Waar zijn ze gebleven, bouwmensen die het spel mee willen spelen?

‘Wat voor gereedschap heb je nodig?’ vroeg ik aan Taras, de timmerman uit Oekraïne die sinds juni voor ons werkt. Zijn antwoord: ‘Alles heb ik nodig. Alles, inclusief een eigen bus!’ Hij meende het, daarvoor ken ik hem inmiddels goed genoeg. Taras heeft geleerd voor zichzelf op te komen en daarbij: hij wil door. Niet alleen op de bouw, in het hele leven. Het zijn goede ingrediënten om op een dag in zo’n felbegeerde Mensink-bus rond te rijden. Ik glimlachte. Waar zijn ze gebleven, deze bouwmensen?
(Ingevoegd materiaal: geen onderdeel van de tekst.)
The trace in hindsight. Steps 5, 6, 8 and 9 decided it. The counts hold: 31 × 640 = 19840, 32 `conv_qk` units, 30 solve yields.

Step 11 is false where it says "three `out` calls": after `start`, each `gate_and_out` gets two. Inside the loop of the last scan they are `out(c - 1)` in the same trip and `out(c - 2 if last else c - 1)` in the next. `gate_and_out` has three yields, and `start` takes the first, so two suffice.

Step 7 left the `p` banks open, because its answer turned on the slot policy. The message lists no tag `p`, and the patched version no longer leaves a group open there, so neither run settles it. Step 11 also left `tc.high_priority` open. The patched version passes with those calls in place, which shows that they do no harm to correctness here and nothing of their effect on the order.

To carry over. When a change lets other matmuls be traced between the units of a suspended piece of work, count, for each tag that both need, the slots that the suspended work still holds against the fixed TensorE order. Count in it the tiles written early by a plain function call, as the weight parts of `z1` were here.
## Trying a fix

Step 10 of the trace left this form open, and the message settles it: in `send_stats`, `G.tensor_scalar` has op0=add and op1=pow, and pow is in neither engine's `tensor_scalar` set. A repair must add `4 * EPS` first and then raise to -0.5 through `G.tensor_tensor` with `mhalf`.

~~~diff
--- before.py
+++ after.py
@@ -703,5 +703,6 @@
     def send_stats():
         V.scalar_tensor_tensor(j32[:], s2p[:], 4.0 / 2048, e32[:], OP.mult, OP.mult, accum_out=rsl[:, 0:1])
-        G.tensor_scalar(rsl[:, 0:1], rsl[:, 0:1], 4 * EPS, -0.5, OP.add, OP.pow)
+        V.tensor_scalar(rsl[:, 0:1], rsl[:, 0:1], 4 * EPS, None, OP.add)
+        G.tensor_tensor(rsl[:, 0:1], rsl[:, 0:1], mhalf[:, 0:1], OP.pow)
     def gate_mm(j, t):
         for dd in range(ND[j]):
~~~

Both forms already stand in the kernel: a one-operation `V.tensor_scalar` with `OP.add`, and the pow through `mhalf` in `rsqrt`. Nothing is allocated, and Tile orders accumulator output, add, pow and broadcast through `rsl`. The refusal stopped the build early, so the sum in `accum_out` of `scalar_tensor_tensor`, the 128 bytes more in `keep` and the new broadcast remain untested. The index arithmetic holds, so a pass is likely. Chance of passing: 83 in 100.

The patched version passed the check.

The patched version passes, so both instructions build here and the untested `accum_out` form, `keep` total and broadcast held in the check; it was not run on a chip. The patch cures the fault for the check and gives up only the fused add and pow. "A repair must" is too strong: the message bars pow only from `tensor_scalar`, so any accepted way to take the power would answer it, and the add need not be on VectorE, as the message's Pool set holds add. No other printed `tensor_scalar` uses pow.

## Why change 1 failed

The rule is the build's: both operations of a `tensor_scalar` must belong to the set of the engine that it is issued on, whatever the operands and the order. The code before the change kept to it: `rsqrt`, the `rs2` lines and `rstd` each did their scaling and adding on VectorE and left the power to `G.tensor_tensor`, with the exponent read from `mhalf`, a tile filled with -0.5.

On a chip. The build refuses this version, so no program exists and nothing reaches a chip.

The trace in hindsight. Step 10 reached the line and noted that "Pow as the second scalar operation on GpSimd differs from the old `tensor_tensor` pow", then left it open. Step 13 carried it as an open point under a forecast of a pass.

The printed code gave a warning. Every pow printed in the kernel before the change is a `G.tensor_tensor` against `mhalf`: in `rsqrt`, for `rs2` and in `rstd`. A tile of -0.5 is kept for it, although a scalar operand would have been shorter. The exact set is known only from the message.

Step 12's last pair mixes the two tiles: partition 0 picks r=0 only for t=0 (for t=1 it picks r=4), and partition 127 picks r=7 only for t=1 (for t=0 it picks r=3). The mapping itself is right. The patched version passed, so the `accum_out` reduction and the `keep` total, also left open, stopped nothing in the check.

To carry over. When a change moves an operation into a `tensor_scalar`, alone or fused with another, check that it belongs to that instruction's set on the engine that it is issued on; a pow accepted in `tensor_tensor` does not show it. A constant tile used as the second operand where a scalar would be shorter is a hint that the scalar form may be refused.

Taras’ unieke werkhouding, zijn hele zijn, legt een fenomeen bloot waar wij – de lezers van deze MKB-special – in toenemende mate last van hebben: jongens (het zijn vooral jongens) in de bouw die met fluwelen handschoentjes zijn grootgebracht. Als we verder willen, meters willen maken in de bouw – en dat willen we – hebben we mensen nodig die het iets kan schelen. Mensen die met de juiste aanwijzingen en input gáán, mensen zoals Taras. Waar zijn ze?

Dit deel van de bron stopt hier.